Because of the low ceiling, we stayed in the Fairbanks traffic pattern for some more touch-and-gos. After the flight, I was asked, “When are you going to be back?” I said, “I don’t have any more scheduled trips this year.” I asked Craig when he normally took the airplane out of the water and he said mid-September. I told him I had the weekend of September 18-19 off and could come back if he could wait until after then to take the airplane out of the water. His response was, “Come on back, we’ll make it happen.”

This was great to hear! I knew I would come back without the time constraint of having to operate a flight. When I got home I looked at flight schedules and determined I could arrive about 3:00 pm on Friday and really did not have to leave until 6:00 pm on Sunday. Since I had so much time I asked if we could just do a lot more flying on my return trip. Of course I wanted to leave with a new temporary certificate in my pocket, but I also wanted to take advantage of the opportunity to learn as much as possible.

Mulhearn by floatplane

Falling in love with a new type of flying.
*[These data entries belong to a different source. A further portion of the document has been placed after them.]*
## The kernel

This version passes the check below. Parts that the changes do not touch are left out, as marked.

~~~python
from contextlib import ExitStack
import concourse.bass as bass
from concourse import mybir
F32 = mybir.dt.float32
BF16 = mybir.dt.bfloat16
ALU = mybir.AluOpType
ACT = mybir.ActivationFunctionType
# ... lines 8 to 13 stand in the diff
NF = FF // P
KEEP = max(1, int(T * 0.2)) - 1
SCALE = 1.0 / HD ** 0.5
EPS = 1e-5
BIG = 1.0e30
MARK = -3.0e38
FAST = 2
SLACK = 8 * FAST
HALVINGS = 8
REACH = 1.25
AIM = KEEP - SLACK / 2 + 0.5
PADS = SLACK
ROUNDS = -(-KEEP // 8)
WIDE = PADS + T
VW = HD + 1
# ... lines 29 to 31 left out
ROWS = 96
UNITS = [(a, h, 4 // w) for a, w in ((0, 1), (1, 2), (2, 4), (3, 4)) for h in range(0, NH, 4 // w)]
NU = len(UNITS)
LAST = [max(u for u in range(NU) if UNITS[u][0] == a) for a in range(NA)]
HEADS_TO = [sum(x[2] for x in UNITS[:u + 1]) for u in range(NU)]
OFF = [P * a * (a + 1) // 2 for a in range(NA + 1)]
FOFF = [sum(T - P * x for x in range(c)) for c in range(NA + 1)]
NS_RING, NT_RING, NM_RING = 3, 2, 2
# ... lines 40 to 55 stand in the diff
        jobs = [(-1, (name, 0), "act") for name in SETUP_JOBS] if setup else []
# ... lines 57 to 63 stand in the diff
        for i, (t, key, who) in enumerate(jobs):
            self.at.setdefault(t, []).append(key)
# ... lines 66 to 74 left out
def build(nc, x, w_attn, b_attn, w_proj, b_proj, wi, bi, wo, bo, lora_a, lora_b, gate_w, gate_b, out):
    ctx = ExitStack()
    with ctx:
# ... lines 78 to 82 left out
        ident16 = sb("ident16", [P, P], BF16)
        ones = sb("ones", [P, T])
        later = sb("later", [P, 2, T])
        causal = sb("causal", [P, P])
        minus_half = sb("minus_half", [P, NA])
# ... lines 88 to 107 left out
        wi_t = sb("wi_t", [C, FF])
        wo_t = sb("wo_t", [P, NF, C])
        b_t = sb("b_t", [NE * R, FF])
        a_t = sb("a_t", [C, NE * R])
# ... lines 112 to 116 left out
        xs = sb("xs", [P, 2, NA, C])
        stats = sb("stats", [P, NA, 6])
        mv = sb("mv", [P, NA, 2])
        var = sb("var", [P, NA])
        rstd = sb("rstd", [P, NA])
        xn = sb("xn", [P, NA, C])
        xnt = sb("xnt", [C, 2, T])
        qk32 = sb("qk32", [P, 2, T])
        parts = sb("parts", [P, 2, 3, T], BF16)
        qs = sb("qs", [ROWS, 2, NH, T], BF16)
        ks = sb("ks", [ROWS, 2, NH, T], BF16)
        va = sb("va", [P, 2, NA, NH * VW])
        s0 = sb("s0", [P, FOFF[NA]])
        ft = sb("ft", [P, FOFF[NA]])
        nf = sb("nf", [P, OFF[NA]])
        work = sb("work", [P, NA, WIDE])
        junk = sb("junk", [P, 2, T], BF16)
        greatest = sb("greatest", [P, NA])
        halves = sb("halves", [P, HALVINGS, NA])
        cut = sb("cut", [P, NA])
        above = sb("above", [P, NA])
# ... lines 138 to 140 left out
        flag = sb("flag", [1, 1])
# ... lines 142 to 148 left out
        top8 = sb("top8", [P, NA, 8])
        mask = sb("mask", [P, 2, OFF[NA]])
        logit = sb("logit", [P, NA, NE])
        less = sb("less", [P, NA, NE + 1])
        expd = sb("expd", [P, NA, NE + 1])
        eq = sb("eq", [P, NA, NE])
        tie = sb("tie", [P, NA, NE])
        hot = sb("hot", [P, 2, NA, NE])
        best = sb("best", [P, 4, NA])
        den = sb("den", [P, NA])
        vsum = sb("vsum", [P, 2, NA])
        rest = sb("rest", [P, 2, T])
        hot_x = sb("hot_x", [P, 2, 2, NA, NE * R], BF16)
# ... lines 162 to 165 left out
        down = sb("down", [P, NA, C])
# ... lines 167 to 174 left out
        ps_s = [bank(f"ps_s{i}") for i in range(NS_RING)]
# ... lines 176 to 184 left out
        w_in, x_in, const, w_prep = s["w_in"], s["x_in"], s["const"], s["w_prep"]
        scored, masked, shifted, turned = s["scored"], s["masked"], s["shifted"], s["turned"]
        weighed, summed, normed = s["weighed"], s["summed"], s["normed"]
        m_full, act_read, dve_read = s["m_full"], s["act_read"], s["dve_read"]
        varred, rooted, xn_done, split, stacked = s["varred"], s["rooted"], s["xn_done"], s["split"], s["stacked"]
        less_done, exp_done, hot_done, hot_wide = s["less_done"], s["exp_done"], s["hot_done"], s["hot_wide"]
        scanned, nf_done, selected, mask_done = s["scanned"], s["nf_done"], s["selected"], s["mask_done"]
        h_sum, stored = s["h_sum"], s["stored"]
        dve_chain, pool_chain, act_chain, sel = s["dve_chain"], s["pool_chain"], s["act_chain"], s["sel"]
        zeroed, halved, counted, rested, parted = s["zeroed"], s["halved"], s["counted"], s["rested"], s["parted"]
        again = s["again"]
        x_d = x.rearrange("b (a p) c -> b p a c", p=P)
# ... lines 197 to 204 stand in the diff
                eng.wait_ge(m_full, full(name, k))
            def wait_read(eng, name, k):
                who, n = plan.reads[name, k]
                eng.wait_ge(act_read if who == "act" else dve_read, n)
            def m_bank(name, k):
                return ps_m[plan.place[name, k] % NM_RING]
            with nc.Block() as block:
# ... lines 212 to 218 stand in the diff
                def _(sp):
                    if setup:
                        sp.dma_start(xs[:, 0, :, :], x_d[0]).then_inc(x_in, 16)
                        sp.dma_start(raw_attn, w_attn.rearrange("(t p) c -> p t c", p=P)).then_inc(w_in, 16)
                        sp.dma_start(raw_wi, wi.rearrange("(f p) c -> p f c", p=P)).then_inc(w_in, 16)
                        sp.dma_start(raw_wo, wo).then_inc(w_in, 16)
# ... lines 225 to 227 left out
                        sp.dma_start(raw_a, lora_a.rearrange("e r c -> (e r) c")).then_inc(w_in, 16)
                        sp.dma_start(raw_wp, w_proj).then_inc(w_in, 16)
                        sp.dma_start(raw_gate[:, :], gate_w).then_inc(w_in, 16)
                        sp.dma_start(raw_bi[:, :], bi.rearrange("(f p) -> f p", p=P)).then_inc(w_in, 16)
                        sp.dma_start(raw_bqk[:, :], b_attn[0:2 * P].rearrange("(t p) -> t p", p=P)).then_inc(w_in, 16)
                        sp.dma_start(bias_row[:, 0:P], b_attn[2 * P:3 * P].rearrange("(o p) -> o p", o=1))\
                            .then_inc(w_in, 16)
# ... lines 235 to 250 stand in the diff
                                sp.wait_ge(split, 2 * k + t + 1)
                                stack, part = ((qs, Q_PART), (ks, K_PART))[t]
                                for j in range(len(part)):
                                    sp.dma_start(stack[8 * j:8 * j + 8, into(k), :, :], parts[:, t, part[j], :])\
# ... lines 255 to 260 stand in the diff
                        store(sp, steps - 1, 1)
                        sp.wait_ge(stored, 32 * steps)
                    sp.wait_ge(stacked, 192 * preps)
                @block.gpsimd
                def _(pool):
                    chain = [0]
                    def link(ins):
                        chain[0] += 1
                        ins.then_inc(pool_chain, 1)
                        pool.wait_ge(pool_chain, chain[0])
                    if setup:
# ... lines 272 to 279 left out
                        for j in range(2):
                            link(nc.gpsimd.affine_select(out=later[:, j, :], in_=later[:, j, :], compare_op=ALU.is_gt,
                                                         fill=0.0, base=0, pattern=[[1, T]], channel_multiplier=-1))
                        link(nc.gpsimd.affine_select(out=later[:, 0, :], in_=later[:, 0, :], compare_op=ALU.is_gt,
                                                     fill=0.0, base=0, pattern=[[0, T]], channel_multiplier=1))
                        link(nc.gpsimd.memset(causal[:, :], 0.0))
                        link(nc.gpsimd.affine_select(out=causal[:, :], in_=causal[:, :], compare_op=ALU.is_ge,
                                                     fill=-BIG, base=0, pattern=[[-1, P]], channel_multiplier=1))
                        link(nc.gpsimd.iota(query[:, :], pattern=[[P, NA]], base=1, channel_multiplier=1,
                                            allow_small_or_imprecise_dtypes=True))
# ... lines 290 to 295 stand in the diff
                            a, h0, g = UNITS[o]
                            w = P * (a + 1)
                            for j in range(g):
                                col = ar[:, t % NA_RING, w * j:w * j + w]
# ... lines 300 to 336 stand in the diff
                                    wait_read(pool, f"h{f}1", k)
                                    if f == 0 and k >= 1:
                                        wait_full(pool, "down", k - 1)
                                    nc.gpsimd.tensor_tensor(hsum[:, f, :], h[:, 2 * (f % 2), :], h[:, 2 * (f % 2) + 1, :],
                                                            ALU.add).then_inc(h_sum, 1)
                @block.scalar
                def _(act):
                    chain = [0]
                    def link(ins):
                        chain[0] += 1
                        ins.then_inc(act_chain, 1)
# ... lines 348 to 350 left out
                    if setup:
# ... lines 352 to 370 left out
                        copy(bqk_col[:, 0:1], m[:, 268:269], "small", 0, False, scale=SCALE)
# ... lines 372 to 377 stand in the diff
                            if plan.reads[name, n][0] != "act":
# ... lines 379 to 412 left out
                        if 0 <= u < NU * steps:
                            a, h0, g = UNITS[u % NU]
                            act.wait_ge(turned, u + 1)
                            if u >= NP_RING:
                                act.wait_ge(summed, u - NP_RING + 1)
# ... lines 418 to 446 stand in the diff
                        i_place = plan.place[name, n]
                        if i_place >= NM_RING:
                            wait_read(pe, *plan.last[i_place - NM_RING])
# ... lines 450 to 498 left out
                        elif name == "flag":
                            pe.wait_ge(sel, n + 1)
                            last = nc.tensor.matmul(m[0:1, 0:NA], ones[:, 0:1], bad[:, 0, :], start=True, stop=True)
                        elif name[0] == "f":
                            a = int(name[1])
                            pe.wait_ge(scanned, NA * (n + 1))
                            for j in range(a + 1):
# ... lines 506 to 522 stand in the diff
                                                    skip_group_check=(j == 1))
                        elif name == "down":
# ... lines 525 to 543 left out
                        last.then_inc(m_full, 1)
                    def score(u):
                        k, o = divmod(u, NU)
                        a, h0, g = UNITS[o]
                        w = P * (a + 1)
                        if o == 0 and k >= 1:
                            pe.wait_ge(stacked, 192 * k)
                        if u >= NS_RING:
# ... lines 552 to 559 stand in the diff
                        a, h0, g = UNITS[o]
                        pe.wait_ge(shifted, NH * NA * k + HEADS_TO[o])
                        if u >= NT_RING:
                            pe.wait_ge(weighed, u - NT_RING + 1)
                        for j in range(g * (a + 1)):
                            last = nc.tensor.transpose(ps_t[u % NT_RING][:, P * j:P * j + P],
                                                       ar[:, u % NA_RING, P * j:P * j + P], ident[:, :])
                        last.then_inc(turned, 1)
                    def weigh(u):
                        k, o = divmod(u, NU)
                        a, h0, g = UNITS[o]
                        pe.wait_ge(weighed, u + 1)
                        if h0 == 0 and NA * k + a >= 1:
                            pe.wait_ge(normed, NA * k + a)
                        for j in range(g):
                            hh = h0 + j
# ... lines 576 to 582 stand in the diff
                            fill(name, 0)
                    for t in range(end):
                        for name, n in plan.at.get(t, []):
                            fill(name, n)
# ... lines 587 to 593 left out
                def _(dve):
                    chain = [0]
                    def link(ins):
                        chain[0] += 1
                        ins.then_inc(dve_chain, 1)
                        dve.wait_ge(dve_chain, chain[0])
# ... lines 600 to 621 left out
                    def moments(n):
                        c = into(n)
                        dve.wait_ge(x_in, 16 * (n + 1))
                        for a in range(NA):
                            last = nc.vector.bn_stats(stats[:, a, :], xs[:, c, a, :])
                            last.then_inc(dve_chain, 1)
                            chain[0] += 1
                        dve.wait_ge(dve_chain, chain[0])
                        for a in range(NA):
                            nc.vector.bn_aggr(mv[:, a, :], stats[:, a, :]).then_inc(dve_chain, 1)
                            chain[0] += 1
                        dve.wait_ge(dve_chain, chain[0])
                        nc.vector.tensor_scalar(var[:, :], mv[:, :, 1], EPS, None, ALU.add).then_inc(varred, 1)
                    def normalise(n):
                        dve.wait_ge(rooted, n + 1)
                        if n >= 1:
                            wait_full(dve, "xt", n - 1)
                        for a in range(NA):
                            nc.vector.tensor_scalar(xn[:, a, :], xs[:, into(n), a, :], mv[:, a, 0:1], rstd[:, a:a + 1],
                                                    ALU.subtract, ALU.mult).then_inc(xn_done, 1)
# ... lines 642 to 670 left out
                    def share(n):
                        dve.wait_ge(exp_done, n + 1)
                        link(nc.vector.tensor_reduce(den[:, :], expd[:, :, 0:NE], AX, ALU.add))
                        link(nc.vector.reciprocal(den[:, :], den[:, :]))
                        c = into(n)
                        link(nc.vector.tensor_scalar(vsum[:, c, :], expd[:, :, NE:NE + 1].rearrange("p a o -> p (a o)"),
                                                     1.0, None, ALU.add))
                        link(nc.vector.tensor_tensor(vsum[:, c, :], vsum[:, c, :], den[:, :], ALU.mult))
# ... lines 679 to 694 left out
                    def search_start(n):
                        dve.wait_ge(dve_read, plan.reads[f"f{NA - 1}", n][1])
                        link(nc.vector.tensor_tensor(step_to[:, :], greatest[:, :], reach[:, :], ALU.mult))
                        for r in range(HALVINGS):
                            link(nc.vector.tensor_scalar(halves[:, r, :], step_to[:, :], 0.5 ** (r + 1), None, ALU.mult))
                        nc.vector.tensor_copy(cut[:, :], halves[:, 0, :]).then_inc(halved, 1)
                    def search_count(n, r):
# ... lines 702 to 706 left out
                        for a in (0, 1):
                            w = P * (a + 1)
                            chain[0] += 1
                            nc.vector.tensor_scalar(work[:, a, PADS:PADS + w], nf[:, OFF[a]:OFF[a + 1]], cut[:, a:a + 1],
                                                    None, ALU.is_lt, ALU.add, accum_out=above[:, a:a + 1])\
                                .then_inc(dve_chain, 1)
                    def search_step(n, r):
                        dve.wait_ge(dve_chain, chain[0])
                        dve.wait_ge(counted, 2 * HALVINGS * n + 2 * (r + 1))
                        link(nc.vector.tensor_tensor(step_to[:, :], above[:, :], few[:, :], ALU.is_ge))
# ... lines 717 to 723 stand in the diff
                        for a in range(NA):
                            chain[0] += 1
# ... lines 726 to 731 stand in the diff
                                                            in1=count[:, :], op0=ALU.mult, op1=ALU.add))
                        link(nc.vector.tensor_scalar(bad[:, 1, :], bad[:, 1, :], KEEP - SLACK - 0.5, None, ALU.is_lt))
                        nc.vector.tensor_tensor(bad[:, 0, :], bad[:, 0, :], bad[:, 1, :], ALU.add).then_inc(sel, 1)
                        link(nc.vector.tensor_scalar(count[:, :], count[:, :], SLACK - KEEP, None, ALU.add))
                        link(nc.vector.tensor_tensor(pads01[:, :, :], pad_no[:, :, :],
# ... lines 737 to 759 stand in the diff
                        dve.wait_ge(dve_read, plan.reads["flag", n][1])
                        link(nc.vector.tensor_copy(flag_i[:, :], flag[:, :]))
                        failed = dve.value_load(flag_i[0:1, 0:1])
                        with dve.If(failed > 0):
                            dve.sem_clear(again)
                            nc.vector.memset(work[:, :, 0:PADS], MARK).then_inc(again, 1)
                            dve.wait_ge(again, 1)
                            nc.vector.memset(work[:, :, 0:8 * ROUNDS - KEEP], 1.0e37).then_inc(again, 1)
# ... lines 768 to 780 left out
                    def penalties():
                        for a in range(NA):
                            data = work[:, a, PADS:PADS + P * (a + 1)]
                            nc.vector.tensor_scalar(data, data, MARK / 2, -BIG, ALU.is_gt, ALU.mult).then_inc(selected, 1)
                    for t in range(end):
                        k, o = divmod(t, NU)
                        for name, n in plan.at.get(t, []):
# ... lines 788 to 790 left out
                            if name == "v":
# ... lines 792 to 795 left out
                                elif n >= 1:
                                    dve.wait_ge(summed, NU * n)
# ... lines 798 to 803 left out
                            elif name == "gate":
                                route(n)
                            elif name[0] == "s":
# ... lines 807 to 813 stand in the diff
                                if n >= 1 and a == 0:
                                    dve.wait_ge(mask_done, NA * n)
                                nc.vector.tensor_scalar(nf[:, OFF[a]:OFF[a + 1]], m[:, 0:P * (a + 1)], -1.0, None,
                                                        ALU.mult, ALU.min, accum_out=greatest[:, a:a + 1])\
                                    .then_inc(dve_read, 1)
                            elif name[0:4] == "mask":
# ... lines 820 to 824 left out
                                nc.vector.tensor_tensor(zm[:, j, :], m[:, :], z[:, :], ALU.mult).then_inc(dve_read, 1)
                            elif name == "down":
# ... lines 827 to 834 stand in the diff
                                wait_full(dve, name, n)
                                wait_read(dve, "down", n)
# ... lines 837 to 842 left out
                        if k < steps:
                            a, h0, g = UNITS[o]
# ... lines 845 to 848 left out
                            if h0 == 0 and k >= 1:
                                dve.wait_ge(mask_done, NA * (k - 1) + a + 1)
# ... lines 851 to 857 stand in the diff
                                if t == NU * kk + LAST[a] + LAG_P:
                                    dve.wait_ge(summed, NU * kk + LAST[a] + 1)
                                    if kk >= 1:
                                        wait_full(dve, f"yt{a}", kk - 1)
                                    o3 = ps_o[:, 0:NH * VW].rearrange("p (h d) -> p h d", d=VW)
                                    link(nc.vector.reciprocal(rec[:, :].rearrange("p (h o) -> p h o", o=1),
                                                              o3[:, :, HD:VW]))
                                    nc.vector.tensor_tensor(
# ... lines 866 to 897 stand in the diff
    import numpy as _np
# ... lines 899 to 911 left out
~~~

My trip to Fairbanks went off without a hitch and I went right over to Fairbanks Floatplane, where Tom was waiting for me. Since it was late in the day, we stayed in the traffic pattern at Fairbanks. Tom gave me another good workout.

The next day was checkride day with Craig. Once again, we headed west out of Fairbanks to Minto Lakes. The check ride was uneventful and after the ride we flew out to Manley Hot Springs, which is about 70 miles west of Fairbanks right on the Tanana River. We landed in a slough and beached the airplane, walked to the Manley Hot Springs Road House, and had a cup of coffee. This is Alaska flying at its best. After coffee, we then took off and flew along the Tanana River back to Fairbanks. I saw several fish wheels in the river and a few boats camps along the river.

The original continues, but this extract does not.